Cevabını mutlaka bulmalı. Bir konsensus sağlanacaksa medya bunun öncüsü olabilir. Birileri artık taşın altına elini koymalı. Genç basın mensupları var. dünya futbolunu çok iyi bilen, işi düzgün yapan, reyting peşinde olmayan insanlar var. Basının bu insanlara destek olması lazım. Yoksa o programları izleyen de yok aslında. 10 tane spor programı 1 tane dizi kadar reyting almıyor. Futbolun bu kadar sevildiği bir ülkede bu çok anormal. Ana insanları birbirine düşürmekten bayka bir şey yapmıyorlar. Haa biri de şike yapmışsa, biri de maç bağlamışsa bu ekranlara getirilsin, gerekli ceza verilsin. Dediğim gibi, bunlar yok edilebilir, medyada çok düzgün insanlar da var. Şansal Büyüka, Atilla Gökçe, İlker Yasin gibi duayenler var. Aklıma gelmeyen bir çok isim daha var. Bunların bir araya gelmesi, bu programlara bir çare bulması lazım.
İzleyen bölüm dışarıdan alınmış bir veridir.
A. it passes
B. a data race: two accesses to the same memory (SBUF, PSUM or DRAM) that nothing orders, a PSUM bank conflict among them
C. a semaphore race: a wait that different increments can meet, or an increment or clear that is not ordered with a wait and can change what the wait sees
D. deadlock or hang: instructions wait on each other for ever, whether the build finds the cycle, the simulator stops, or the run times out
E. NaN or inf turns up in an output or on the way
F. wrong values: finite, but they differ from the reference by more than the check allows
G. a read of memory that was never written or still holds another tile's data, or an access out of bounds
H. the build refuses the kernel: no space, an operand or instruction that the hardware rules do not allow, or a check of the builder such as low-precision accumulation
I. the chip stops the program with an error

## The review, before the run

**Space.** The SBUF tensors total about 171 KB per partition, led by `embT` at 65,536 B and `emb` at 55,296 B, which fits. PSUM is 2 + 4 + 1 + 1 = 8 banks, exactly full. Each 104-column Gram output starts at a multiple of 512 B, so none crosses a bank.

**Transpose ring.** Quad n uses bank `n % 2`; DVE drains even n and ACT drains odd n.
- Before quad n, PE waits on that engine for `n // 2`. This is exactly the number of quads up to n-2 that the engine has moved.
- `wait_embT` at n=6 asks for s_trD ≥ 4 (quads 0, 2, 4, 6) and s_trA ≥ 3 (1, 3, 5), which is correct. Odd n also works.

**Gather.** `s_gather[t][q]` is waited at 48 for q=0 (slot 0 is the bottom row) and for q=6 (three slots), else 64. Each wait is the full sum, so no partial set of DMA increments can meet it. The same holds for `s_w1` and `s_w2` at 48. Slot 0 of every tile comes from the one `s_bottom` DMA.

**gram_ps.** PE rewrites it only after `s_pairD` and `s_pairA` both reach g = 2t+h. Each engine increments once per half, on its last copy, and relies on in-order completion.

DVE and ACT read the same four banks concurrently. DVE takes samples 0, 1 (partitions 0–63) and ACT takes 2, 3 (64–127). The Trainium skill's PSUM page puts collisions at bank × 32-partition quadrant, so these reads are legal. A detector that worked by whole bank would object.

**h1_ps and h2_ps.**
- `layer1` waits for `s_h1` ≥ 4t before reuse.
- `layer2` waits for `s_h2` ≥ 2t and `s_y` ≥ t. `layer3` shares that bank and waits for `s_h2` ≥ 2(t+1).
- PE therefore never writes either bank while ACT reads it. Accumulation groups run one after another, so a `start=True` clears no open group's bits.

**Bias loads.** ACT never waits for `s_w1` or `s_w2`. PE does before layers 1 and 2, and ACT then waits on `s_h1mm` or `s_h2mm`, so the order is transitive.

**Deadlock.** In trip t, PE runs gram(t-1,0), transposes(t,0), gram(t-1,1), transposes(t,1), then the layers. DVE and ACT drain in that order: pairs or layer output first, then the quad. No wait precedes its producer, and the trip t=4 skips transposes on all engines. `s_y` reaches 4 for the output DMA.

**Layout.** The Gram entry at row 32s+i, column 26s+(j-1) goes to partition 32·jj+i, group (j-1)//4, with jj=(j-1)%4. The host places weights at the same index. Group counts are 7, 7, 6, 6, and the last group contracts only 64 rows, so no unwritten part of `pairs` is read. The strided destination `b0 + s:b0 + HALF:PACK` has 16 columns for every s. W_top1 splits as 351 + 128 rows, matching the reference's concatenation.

Aslında Avrupa’da öyle bir holiganizm vardı ki eskiden biz şu anda bile bunun gerisindeyiz.
Evet o doğru. Ama şu da var. Avrupa’nın hiçbir ülkesinde böyle bir medya anlayışı hiçbir zaman olmadı. Avrupa’da holiganizm bitirilirken ben orada yaşıyordum.
“GALATASARAYLILARA SALDIRAN BRUGGE TARAFTARLARI HAPSE ATILDI”
Ne yaptılar?
Devlet emri verdi holiganizmin bitirilmesi için. Emniyet güçleri, kulüp yönetimlerini topladı. Statlara kameralar yerleştirildi. Zaten holiganizmi yapanlar aşağı yukarı belli. Bunlara çok ağır cezalar verildi. Bazıları 3-5 yıl stada sokulmadı. Bazıları 2-3 yıl hapis yattı. Mesela bir örnek vereyim. Galatasaray Brugge ile maç yapmıştı Belçika’da. O maçta Brugge taraftarları Galatasaraylılara saldırdı. Ve sonra ne oldu biliyor musunuz? O taraftarlar 2 yıl hapis cezasına çarptırıldı.
Üstelik de bunu bizim Milli Maç gözüyle baktığımız Avrupa Kupası maçında yaptılar. Hatırlarsınız bizde 2 İngiliz’i bıçaklayanlara Milli kahraman gözüyle bakacak, “Türkiye sizinle gurur duyuyor” diye bağıracak kadar hasta ruhlu tipler var.
Onlar buna bakmaz. Adamların hedefi holiganizmi bitirmek, onlar bu ayrımlara bakmaz ki. Hala da suça karışanlar en ağır cezaları alıyorlar. Ve diğer taraftarlar rahat rahat maçlara gidiyorlar.
“BİR YÖNETİCİ STADA ALINMASIN, BAKALIM BİR DAHA YAPABİLECEKLER Mİ”
Bizde ise cezalar ya caydırı değil ya da uygulanmıyor.
Yöneticiler çıkıyor ceza alıyor. Neymiş cezanın karşılığı? İmza atamayacakmış. Böyle komik bir ceza olabilir mi? Bir yönetici 1 yıl ceza alıyorsa hiçbir stada giremeycek. Girmeye kalkarsa polis alıp çıkaracak. Hangi takım, hangi yönetici hiç farketmez. Bunu bir defa uygulayın, bakalım bir yönetici hakaret edebiliyor mu bir daha? İşte bunlar kısa vadeli çözümler.
“TÜRKİYE’YE GELEN YABANCI PİŞMAN OLUYOR”
Son soru: Belki bir yöneticinin ya da yorumcunun çıkıp hakaretler yağdırması Avrupa’da duyulmuyor ama, bunların birikimiyle oluşan infialler hemen duyuluyor. Bunun son örneğini derbide yaşadık. Bunlar Türkiye’nin prestijini yerle bir ediyor. Bu yaşananlar transfere nasıl yansıyacak?
Çok açık söylüyorum. Yurt dışında görüştüğünüz 10 futbolcudan 6-7 tanesi “Ne verirseniz verin Türkiye’ye gelmem” diyor. Futbolcu önce İngiltere, Almanya, Fransa, İspanya takımlarını, Hollanda’nın, Yunanistan’ın, Rusya’nın önemli kulüplerini tercih ediyor. Ama Türkiye’le gelmiyor. Türkiye son tercih. Ayrıca orada kazandığınnı çök fazlasını istiyor. Üstelik gelenlerin de çoğu çok para almasına rağmen pişman oluyor. Hiç hatırlıyor musunuz Türkiye’ye gelip yıllarca oynayan kalbur üstü yabancı. Hagi, Taffarel, Popescu falan vardı, onların da yaşı ilerlemişti. Türkiye’deki ortamda yabancılardan verim elde etmek çok zor.